Sequences of fast-folding model proteins (48 residues long on a cubic lattice) were generated by an evolution-like selection toward fast folding. We find that fast-folding proteins exhibit a specific folding mechanism in which all transition state conformations share a smaller subset of common contacts (folding nucleus). Acceleration of folding was accompanied by dramatic strengthening of interactions in the folding nucleus whereas average energy of nonnucleus interactions remained largely unchanged. Furthermore, the residues involved in the nucleus are the most conserved ones within families of evolved sequences. Our results imply that for each protein structure there is a small number of conserved positions that are key determinants of fast folding into that structure. This conjecture was tested on two protein superfamilies: the first having the classical monophosphate binding fold (CMBF; 98 families) and the second having type-III repeat fold (47 families). For each superfamily, we discovered a few positions that exhibit very strong and statistically significant “conservatism of conservatism”—amino acids in those positions are conserved within every family whereas the actual types of amino acids varied from family to family.
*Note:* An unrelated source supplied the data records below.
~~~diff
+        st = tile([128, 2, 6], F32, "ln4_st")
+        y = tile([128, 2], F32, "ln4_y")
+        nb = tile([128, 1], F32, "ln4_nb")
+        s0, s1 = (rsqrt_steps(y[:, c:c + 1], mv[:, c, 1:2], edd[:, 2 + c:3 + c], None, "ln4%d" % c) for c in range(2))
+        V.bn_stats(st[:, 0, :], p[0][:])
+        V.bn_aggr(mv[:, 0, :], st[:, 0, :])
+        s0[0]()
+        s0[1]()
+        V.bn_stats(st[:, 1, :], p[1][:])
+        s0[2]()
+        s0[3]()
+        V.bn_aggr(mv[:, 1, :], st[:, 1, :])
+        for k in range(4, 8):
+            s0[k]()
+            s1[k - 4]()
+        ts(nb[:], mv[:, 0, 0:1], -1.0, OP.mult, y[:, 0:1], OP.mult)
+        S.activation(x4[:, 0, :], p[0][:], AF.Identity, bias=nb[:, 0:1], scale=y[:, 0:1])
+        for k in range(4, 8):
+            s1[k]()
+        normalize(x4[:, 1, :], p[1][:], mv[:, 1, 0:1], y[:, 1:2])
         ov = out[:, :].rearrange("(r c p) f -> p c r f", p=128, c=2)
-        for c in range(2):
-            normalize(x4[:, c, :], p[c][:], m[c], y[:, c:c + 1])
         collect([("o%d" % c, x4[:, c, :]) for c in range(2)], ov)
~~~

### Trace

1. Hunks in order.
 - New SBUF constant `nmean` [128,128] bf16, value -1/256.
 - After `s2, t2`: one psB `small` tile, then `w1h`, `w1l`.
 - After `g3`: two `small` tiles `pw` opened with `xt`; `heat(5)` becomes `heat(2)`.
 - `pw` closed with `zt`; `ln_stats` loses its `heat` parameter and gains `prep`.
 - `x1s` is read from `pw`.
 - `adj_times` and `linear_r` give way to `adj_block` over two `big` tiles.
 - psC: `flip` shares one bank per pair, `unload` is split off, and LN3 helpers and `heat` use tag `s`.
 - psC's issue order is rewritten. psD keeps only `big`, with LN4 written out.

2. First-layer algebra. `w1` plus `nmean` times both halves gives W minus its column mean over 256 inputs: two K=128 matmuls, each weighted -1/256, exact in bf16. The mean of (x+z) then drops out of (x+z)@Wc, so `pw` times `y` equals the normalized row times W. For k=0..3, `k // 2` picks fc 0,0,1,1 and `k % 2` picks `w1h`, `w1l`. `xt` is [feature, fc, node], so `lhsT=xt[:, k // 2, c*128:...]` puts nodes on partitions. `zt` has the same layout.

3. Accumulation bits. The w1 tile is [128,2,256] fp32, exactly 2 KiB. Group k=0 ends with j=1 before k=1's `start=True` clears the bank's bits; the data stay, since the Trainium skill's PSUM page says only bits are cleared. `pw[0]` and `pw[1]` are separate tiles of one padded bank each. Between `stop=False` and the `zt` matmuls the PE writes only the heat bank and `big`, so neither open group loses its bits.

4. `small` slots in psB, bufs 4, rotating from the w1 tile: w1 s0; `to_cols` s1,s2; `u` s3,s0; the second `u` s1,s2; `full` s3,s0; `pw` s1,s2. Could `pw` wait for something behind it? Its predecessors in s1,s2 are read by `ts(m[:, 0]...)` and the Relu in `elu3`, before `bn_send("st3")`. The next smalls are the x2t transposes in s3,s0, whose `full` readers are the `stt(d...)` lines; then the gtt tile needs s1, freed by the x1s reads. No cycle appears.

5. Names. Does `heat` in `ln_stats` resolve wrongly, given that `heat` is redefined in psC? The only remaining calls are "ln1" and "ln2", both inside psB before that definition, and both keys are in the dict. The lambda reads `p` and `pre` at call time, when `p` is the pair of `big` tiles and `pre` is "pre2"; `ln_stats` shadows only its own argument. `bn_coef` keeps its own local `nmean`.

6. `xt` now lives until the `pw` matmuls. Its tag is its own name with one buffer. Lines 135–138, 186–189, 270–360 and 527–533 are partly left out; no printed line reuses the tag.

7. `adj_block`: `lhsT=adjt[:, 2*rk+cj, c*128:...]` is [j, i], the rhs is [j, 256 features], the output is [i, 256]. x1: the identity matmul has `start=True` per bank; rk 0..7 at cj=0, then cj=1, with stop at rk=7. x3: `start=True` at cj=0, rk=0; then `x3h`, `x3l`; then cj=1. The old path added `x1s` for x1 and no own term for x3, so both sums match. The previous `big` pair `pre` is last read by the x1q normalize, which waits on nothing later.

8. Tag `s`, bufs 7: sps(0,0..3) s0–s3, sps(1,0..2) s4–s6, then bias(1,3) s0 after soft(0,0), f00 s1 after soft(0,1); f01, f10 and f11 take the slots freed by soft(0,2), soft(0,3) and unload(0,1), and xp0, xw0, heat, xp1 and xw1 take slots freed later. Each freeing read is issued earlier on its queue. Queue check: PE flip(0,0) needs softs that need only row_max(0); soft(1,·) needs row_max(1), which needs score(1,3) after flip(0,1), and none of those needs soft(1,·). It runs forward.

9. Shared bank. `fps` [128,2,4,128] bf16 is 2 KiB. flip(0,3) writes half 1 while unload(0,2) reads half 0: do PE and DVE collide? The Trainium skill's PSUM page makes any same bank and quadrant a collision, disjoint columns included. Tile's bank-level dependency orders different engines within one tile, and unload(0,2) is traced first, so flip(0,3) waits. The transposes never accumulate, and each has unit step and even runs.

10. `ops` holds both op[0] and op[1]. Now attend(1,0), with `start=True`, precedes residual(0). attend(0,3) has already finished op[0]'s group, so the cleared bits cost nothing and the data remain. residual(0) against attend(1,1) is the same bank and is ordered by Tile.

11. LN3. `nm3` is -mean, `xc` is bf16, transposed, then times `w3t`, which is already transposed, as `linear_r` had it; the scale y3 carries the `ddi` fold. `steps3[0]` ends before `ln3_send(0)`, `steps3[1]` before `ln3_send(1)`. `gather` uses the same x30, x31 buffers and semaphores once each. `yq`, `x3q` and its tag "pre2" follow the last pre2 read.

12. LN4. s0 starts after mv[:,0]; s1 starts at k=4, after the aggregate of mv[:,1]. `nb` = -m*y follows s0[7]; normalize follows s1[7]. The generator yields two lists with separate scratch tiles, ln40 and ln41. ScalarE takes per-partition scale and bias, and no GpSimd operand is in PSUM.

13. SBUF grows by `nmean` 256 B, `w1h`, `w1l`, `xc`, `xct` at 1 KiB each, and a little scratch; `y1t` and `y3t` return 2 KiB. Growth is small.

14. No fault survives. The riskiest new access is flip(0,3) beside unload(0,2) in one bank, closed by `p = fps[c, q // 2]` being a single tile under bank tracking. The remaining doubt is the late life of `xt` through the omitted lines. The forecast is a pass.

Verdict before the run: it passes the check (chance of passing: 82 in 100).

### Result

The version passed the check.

Those amino acids are in spatial contact with each other. The experimental data of Serrano and coworkers [Lopez-Hernandez, E. & Serrano, L. (1996) Fold. Des. (London) 1, 43–55]. for one of the proteins of the CMBF superfamily (CheY) show that residues identified this way indeed belong to the folding nucleus. Further analysis revealed deep connections between nucleation in CMBF proteins and their function.

Mirny, L. A., Abkevich, V. I., & Shakhnovich, E. I. (1998). How evolution makes proteins fold quickly. Proceedings of the National Academy of Sciences, 95(9), 4976–4981.